Background: Our understanding of the biological processes that generate somatic mutations in breast cancer has increased markedly over the past five years. Using the catalog of somatic mutations present in cancer genomes, over 30 “mutational signatures” have been produced. While these provide important insights into the processes responsible for somatic mutation, gaps remain, and the etiology of several signatures remains unknown.

Methods: We have developed a new method in which the specific nucleotide change (e.g., C>T), the codon that each mutation falls in (e.g., GCT), the position in the codon (e.g., 2), and the nucleotides immediately 5' and 3' of the mutation (e.g., 5': C; 3': G) are all considered. The summary of these mutation characteristics forms a mutational profile for each tissue sample. Putting multiple samples' profiles together forms a sparse matrix with the number of samples as rows and the mutation characteristics as columns. Nonsmooth nonnegative matrix factorization was then applied to enable the discovery of intrinsic patterns in this sparse matrix.

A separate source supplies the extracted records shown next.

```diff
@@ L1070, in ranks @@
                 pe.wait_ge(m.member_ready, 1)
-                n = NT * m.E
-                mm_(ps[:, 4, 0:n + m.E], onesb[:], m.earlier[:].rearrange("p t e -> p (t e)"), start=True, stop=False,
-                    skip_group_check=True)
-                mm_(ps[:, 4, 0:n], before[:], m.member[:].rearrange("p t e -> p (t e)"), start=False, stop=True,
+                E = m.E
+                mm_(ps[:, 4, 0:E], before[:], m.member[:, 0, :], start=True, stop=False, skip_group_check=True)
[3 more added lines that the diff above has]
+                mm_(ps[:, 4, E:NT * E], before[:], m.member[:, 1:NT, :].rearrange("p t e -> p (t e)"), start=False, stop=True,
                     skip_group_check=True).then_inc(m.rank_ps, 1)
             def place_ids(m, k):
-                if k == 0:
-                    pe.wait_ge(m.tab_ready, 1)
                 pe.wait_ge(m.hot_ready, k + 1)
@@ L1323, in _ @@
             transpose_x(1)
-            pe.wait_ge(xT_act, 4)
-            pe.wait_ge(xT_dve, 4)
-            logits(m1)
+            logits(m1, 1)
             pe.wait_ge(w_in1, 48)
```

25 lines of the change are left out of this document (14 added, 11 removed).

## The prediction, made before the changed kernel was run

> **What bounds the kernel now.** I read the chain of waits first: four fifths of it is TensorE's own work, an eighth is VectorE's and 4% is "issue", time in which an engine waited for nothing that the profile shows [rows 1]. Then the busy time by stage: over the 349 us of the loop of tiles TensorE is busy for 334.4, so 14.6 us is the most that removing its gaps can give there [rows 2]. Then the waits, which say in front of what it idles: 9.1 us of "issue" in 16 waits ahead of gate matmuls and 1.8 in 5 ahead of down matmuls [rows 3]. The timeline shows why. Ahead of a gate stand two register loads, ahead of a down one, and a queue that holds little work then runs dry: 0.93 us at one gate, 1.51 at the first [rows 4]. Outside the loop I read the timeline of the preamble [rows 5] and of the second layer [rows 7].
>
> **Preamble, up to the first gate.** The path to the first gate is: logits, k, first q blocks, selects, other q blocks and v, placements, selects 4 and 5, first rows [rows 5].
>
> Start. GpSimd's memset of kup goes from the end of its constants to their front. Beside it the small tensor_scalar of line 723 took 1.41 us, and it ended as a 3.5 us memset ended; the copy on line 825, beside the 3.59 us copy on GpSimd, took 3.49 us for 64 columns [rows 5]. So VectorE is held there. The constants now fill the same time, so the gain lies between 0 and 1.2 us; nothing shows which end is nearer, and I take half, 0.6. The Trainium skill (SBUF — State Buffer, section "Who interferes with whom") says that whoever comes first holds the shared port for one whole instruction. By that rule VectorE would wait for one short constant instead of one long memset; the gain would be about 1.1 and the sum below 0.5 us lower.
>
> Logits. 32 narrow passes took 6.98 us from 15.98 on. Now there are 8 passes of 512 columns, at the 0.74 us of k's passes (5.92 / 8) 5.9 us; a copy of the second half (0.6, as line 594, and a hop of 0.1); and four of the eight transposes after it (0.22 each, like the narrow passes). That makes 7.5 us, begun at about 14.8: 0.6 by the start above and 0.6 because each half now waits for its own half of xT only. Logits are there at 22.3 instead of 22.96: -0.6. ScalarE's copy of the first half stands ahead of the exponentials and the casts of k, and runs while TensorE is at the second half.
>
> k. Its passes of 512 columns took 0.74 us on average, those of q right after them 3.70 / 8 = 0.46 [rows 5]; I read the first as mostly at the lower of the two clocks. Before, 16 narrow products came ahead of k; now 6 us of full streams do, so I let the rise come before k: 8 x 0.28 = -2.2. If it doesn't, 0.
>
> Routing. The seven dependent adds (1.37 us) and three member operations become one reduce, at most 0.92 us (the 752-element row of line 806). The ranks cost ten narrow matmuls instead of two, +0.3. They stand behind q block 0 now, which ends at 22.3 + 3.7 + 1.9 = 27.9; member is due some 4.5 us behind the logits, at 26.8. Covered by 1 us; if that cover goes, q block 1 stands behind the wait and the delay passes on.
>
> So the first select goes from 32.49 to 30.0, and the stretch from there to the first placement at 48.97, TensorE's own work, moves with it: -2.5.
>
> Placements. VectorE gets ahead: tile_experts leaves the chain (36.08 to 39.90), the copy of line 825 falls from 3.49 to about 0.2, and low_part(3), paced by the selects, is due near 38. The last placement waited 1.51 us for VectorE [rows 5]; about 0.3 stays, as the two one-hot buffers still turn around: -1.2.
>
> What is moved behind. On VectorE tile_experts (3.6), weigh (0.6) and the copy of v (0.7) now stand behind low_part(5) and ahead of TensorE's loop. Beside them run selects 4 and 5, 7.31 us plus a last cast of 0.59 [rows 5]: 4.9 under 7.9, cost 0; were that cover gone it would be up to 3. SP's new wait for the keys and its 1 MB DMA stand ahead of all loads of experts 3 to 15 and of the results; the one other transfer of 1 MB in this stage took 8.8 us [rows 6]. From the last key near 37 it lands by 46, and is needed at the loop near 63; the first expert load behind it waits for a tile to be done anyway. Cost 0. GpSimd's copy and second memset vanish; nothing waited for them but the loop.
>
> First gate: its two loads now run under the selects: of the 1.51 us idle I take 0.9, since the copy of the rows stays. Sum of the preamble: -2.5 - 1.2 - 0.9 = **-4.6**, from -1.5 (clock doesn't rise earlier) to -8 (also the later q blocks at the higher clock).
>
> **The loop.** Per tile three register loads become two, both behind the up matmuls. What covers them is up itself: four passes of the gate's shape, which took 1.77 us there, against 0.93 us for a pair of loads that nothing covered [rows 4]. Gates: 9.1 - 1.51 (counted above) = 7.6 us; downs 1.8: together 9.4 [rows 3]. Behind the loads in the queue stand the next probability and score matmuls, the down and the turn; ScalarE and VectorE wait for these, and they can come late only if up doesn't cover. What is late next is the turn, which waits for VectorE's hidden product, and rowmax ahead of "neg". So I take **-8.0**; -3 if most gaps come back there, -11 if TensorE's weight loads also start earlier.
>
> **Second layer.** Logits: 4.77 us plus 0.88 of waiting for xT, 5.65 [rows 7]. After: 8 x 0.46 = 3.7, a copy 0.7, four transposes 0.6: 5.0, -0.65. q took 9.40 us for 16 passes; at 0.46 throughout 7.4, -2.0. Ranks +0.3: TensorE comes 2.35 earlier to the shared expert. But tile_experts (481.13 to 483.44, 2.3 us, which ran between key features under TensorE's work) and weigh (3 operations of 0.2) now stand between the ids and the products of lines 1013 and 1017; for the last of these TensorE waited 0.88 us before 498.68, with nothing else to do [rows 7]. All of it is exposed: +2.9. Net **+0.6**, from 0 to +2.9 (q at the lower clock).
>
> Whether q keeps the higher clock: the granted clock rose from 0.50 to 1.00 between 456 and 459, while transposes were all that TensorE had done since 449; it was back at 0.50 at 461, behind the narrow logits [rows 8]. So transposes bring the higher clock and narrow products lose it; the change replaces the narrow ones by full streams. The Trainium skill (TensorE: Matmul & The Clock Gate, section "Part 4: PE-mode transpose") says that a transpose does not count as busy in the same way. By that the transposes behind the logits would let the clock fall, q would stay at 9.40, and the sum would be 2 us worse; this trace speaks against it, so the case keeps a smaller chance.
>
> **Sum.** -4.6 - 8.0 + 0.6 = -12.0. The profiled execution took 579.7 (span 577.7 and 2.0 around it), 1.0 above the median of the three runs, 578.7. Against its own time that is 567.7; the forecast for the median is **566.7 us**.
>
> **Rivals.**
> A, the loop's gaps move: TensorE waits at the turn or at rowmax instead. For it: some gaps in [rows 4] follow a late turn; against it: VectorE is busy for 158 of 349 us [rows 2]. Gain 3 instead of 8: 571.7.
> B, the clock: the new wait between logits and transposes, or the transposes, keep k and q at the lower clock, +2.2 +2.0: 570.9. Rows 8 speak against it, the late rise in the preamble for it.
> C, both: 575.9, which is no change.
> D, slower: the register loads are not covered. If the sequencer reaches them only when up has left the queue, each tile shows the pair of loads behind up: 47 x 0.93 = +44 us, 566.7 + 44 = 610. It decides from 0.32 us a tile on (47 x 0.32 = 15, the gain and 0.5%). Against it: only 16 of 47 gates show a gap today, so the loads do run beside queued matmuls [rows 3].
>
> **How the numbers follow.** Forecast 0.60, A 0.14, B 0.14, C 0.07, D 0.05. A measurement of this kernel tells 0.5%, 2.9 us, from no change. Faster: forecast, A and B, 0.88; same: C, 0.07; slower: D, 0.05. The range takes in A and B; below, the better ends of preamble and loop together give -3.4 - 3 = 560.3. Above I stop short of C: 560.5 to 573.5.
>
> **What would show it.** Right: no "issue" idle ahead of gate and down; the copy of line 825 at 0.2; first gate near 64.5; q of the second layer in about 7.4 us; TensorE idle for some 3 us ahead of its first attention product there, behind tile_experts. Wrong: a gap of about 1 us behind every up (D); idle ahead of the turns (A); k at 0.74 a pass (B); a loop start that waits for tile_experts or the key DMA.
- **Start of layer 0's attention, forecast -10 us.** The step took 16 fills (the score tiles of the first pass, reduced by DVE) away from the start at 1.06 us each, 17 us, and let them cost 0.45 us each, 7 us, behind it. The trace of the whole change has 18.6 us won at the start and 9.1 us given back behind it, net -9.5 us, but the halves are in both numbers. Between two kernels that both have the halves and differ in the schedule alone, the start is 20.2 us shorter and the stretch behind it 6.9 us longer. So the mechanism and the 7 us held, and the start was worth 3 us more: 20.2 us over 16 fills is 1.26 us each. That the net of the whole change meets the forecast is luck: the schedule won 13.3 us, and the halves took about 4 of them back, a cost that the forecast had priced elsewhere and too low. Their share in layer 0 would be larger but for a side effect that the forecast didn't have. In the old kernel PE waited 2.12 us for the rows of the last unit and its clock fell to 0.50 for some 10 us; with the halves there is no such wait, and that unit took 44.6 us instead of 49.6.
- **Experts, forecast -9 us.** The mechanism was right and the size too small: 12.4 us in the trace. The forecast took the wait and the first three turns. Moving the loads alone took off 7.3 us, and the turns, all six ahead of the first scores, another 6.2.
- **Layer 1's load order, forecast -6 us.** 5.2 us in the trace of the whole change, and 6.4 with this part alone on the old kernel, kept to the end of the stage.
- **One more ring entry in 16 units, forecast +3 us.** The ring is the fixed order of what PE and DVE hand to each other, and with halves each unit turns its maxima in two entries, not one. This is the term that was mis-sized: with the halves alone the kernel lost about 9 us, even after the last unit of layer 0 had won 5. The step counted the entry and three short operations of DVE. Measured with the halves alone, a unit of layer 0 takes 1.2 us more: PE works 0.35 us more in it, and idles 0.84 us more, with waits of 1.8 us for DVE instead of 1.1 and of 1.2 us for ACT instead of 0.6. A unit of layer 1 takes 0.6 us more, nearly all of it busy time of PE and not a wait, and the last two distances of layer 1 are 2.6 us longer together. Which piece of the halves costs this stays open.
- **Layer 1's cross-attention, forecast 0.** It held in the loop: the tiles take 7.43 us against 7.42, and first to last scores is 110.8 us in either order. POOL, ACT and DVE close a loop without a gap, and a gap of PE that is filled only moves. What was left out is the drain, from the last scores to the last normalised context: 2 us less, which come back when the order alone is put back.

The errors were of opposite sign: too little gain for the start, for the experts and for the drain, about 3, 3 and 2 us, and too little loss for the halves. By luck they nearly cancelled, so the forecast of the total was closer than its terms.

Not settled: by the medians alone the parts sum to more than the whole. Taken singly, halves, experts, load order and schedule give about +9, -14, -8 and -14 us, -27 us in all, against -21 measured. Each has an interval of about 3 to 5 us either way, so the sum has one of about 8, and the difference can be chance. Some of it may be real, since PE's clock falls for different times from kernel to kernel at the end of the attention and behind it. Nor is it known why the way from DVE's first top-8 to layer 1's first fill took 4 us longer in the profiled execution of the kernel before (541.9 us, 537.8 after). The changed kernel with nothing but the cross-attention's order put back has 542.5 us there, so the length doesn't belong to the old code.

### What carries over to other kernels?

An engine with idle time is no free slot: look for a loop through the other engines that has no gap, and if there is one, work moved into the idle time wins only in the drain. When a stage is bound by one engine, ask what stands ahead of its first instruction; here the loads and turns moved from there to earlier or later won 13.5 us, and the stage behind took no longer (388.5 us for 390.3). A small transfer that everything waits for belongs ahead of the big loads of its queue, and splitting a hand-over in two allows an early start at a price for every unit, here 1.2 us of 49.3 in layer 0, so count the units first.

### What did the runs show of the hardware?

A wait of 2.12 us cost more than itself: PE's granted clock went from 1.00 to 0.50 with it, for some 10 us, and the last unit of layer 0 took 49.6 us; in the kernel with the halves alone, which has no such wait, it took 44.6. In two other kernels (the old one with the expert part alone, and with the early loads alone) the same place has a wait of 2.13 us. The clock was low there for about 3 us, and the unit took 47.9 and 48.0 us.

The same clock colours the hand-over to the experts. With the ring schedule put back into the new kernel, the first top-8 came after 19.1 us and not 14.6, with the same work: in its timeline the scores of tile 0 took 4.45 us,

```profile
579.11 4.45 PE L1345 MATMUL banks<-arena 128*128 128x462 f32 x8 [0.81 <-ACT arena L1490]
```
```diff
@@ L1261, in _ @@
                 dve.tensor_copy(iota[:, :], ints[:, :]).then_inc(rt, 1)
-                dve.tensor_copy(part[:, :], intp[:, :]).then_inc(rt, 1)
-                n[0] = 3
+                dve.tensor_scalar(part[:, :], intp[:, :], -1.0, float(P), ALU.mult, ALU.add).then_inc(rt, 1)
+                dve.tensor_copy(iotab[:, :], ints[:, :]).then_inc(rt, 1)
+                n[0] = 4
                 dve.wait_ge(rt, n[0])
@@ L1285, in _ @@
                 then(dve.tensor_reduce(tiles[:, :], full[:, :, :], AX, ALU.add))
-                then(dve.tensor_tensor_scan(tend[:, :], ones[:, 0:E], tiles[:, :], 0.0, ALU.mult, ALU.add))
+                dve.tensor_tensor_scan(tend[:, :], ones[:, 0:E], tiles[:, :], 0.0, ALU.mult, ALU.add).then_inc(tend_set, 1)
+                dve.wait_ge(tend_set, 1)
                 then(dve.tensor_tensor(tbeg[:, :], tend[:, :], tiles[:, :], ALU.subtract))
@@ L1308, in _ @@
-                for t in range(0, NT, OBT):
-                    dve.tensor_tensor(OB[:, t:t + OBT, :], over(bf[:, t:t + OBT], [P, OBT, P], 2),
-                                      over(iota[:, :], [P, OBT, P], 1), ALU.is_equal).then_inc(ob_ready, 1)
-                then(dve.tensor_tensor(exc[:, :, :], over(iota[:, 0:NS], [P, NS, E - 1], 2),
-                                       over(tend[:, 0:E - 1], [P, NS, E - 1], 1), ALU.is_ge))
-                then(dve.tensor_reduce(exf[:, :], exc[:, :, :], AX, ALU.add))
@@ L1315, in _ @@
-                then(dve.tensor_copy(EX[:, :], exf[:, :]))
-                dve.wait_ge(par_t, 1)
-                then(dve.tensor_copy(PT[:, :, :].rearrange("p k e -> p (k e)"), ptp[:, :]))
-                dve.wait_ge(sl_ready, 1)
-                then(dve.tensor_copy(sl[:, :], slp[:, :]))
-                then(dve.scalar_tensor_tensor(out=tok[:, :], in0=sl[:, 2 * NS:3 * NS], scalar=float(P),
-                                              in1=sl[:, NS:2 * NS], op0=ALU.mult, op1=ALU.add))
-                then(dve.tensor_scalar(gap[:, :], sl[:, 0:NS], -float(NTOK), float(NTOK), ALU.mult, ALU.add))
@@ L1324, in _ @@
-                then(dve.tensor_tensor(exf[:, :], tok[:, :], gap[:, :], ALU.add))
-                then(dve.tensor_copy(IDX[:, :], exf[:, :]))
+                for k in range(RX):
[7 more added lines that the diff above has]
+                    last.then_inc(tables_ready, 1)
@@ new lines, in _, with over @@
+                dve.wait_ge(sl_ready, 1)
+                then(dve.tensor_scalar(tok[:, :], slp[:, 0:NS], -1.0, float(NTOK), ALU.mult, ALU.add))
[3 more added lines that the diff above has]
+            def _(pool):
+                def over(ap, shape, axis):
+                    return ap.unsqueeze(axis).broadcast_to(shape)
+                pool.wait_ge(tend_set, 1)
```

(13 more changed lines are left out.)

Results: Using somatic mutations identified in 1017 breast cancer tissues from The Cancer Genome Atlas (TCGA), we have identified four mutational signatures. Signature A correlates with the well-defined APOBEC signatures and signature B with the “aging” signature, which is the result 5-methylcytosine hydrolysis. Signature C and signature D are potentially new signatures. Signature D is enriched with C:G>A:T mutations; these mostly occur in the middle position of codons, and are enriched with GG(CC) either 5' or 3' of the mutation's sequence context. G>T mutations are known to occur as a consequence of oxidative damage that is not repaired. Guanines are vulnerable as they have the highest vertical oxidation potential of the nucleobases. The 5' guanines in GG sites are especially reactive. We hypothesize that Signature D results from oxidative mutagenesis.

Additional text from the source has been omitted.